Вырывая страницу из настольного календаря Билла Клинтона, Блэр провозгласил ключевым элементом своей предвыборной кампании реформу образования; тем самым он бросил вызов традиционно лейбористской оппозиции любой системе экзаменационных оценок.
Особо Блэр постарался дистанцироваться от профсоюзов. «Никто не собирается держать их на морозе или утверждать, будто они не являются частью общества, — говорил Блэр. — Профсоюзы представляют собой важный элемент демократического процесса. Но деятельность будущего лейбористского правительства будет подчинена исключительно интересам людей».
Призывая «отдать Богу Богово, а кесарю кесарево», Блэр говорил: «Профсоюзам следует заниматься профсоюзной работой. А лейбористской партии — работой по управлению государством. Именно этого ждет от нее английский народ, и мы оправдаем эти ожидания».
Несмотря на свои центристские позиции, отмечает биограф Джон Рентул, Блэр «говорил на языке, хорошо знакомом правым и совершенно незнакомом тем, кто избрал его на пост председателя лейбористской партии». Не о классовой борьбе он говорил, но о ценностях семьи. Не о наступательной политике профсоюзов, но о предметах вроде образования и преступности. Словом, не только содержанием речи, но и ее словарным запасом он тащил лейбористов вперед, в девяностые.
Очевидно, что центристские позиции Блэра производили на страну в целом благоприятное впечатление. Но они странным образом способствовали и его популярности в рядах лейбористов. 21 июля 1994 года Тони Блэр был избран лидером партии большинством в 57 процентов голосов. Как и предполагалось, он получил 61 процент голосов парламентариев и 58 — местных организаций; что удивительно, ему досталось и большинство голосов по профсоюзной квоте. Никогда еще лидер лейбористской партии не получал столь единодушной поддержки. Иное дело, отмечает Сопел, «лишь ничтожное меньшинство отдавало себе отчет в том, сколь радикально собирался действовать Блэр» в качестве премьер-министра. А Джеффри Уиткрофт пишет: «Партия была завоевана изнутри, и завоевателем стал человек, который в глубине души презирает большинство ее традиций и самых дорогих верований… В общем, не исключено, что лейбористская партия в том виде, в каком она существовала почти сто лет, попросту исчезла».

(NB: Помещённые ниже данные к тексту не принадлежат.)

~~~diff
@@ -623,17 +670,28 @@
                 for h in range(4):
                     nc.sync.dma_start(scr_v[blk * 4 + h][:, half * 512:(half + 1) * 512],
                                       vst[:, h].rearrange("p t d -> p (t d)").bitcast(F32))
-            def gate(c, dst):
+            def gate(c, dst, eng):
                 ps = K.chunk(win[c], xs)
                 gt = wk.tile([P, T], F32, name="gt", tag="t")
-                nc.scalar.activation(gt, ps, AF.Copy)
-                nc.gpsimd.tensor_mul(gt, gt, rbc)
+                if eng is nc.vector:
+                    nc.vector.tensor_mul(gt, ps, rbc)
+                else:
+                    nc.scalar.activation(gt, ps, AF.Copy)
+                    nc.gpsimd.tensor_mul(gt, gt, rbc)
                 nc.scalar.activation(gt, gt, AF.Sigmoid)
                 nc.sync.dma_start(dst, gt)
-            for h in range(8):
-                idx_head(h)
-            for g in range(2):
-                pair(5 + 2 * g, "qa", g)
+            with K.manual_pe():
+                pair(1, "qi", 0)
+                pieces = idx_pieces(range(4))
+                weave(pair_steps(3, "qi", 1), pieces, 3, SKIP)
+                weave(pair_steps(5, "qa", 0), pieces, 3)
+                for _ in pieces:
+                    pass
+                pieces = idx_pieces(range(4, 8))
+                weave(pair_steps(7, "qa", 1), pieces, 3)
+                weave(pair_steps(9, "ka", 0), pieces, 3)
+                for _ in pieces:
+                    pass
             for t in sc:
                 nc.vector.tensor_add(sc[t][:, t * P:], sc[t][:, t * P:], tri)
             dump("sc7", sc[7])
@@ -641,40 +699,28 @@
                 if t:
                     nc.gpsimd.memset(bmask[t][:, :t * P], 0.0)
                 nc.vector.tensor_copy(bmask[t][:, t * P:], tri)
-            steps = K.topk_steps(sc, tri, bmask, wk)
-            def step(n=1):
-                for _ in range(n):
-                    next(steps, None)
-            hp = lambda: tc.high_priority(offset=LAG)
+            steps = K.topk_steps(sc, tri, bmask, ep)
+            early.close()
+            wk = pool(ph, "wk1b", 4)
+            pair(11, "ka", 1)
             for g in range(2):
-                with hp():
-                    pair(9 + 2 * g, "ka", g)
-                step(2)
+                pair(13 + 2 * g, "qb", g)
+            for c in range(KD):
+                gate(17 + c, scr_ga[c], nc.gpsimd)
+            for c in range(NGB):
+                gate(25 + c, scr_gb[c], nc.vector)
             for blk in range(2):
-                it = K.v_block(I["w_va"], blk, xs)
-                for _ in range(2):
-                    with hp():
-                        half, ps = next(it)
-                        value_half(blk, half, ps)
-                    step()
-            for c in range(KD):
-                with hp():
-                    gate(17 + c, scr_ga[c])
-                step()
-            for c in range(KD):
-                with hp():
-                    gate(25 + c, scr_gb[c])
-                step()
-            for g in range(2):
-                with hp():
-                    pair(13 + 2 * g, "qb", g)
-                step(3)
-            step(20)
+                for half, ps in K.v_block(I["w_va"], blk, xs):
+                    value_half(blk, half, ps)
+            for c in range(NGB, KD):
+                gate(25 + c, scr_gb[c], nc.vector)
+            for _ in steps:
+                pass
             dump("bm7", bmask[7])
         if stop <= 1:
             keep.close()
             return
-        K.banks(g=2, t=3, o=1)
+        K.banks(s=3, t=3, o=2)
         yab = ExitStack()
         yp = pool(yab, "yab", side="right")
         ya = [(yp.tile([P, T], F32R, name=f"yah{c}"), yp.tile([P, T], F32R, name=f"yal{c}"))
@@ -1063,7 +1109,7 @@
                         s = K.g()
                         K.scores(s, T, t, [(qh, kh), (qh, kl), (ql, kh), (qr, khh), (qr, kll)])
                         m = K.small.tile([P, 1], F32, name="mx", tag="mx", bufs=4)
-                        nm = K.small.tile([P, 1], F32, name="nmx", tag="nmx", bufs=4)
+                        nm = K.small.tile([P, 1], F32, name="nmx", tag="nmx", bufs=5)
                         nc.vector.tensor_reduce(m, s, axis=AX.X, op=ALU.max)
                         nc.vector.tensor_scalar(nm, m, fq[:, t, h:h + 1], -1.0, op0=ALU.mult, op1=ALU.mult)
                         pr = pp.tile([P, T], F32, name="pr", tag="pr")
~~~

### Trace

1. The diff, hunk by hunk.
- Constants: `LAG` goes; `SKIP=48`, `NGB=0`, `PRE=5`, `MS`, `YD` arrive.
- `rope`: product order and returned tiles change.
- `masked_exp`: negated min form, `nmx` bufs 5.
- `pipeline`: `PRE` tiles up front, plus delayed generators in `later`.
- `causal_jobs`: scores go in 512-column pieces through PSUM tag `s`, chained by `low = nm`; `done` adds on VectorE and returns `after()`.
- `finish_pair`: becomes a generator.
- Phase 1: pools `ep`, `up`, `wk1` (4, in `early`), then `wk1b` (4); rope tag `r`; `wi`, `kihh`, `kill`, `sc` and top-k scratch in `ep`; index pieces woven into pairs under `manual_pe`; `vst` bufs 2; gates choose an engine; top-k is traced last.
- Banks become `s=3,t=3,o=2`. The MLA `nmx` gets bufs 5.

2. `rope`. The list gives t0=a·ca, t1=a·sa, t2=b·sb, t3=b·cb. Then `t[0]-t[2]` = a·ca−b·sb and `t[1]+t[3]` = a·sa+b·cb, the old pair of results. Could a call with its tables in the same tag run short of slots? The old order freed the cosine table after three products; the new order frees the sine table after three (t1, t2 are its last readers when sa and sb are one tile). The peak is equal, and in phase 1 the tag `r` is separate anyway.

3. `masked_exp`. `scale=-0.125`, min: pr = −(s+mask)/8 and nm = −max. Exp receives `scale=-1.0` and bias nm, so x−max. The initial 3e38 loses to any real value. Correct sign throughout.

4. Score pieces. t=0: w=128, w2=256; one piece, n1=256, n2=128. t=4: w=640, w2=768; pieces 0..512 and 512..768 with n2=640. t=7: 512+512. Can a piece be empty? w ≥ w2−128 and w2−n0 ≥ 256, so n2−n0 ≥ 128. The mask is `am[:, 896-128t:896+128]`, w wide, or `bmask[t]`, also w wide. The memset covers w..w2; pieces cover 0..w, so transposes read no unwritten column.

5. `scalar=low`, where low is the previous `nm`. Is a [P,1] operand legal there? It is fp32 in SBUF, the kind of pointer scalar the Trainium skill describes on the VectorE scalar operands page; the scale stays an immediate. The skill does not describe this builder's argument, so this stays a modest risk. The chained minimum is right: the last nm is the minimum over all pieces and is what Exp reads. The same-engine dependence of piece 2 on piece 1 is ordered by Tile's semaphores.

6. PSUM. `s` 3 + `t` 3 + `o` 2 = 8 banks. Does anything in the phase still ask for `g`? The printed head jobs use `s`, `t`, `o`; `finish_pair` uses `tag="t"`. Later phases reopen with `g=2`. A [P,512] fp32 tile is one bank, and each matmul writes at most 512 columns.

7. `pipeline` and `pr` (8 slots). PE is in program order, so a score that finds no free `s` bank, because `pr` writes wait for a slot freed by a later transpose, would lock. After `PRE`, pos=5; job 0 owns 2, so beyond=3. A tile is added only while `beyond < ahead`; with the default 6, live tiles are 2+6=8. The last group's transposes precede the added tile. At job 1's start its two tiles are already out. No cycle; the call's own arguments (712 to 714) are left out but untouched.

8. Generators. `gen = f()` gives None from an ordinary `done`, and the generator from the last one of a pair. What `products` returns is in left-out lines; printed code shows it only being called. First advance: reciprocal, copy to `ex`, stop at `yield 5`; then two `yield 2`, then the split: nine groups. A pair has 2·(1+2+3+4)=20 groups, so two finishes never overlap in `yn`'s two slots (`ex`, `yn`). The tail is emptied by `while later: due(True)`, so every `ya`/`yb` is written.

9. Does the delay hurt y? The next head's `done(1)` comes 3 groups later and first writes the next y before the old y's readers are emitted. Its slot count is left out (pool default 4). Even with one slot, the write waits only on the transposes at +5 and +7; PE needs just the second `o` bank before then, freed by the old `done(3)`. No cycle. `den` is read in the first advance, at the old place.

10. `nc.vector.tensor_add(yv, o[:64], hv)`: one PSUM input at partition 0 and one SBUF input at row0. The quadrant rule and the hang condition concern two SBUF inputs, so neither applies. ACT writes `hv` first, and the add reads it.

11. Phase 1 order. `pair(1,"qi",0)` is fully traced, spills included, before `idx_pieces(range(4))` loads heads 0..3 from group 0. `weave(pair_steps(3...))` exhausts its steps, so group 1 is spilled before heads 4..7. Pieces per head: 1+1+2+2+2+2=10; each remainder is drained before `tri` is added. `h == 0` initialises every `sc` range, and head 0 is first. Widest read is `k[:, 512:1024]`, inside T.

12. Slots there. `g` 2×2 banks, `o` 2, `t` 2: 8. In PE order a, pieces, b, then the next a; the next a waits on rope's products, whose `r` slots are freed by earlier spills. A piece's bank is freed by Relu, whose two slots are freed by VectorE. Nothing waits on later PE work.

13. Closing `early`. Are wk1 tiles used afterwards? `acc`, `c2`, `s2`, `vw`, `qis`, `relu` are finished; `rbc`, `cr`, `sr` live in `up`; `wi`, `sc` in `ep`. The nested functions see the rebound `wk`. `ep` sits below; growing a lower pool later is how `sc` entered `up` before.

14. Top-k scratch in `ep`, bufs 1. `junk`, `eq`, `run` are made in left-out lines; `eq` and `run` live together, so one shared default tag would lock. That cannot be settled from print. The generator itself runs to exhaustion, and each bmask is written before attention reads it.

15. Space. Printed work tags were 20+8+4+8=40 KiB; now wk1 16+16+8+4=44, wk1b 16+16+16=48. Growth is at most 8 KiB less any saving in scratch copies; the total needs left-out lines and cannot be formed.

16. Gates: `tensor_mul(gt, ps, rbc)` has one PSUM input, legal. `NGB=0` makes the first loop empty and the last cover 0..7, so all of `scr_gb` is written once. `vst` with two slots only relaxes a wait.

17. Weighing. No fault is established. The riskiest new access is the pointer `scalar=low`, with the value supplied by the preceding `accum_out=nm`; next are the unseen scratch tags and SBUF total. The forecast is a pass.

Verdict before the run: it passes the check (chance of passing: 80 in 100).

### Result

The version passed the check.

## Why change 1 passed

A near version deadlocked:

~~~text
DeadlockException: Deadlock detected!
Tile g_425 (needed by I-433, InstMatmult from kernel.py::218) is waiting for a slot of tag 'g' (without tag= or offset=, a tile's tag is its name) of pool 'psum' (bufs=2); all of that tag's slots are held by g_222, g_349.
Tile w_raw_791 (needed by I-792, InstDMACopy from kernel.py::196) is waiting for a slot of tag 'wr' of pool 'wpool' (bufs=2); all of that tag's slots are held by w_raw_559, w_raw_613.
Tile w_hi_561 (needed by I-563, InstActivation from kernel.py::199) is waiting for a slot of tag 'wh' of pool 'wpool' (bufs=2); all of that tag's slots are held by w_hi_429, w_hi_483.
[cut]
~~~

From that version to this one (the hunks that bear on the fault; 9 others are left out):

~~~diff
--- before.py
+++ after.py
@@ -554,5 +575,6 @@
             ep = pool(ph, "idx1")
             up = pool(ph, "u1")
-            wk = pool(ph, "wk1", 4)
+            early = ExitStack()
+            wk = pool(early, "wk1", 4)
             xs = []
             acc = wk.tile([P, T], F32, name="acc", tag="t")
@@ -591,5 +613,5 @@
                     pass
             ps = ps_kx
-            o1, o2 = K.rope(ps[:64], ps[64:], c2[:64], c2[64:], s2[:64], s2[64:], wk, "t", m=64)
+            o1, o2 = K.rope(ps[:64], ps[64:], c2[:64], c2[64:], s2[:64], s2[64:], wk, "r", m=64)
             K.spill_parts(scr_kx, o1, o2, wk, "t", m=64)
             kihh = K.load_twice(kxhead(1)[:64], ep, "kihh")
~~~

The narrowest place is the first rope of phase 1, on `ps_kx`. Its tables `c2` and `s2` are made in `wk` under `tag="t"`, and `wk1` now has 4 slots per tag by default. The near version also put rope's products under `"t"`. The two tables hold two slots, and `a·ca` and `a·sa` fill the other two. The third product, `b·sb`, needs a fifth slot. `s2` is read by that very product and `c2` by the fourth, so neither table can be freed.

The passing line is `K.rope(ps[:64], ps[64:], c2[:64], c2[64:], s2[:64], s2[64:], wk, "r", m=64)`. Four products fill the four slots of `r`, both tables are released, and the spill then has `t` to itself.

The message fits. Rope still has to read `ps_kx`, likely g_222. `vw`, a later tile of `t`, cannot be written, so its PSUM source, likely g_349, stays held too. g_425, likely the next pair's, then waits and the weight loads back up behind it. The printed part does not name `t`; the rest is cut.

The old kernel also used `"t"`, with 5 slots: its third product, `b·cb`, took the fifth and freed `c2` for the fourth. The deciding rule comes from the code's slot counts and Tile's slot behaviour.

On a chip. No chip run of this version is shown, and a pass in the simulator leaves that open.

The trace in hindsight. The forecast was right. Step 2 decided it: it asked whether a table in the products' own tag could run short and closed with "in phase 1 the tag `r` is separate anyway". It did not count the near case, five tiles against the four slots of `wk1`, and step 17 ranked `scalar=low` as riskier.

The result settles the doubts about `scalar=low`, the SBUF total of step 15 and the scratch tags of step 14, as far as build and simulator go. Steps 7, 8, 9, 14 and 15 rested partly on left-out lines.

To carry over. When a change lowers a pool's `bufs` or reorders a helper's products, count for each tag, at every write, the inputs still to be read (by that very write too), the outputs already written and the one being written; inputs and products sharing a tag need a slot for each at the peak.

Джон Прескотт, подставной оппонент Блэра, присоединился к хору похвал: «Этот деятель, наш новый лидер, получил то, что заслуживает. Он обладает моральным авторитетом и вызывает уважение как политик. Ему достанет энергии и жизненной силы привлечь к нашей партии симпатии людей… И он задаст жару тори».
Блэр торжественно обещал не останавливаться до тех пор, пока «судьбы нашего народа и нашей партии не сольются воедино на следующих всеобщих выборах»…
Называя свою партию партией «новых лейбористов», Блэр говорил: «Позвольте пояснить, как она будет действовать. Не по каким-то сухим академическим прописям или ученическому евангелию от Карла Маркса. Она будет работать с каждым, кто ежеутренне хотел бы и готов подняться с мыслями о работе, которая дает ему возможность содержать семью».
В стиле Джона Кеннеди он призывал английскую молодежь «присоединиться к нам в крестовом походе за перемены. Вступайте в наши ряды. Конечно, мир в одночасье не исправишь. Конечно, нам следует избегать глупых иллюзий и невыполнимых обещаний. И все же трудные альтернативы и нелегкие компромиссы, которые нам навязывают будни, окутаны духом прогресса, который пробивается сквозь века и которому мы храним верность». Он закончил свое выступление на высокой ноте, присягнув вести лейбористскую партию «с мужеством, состраданием и трезвостью, но более всего с надеждой — крохотной, неверной надеждой, которая всегда дороже вечного холодного отчаяния».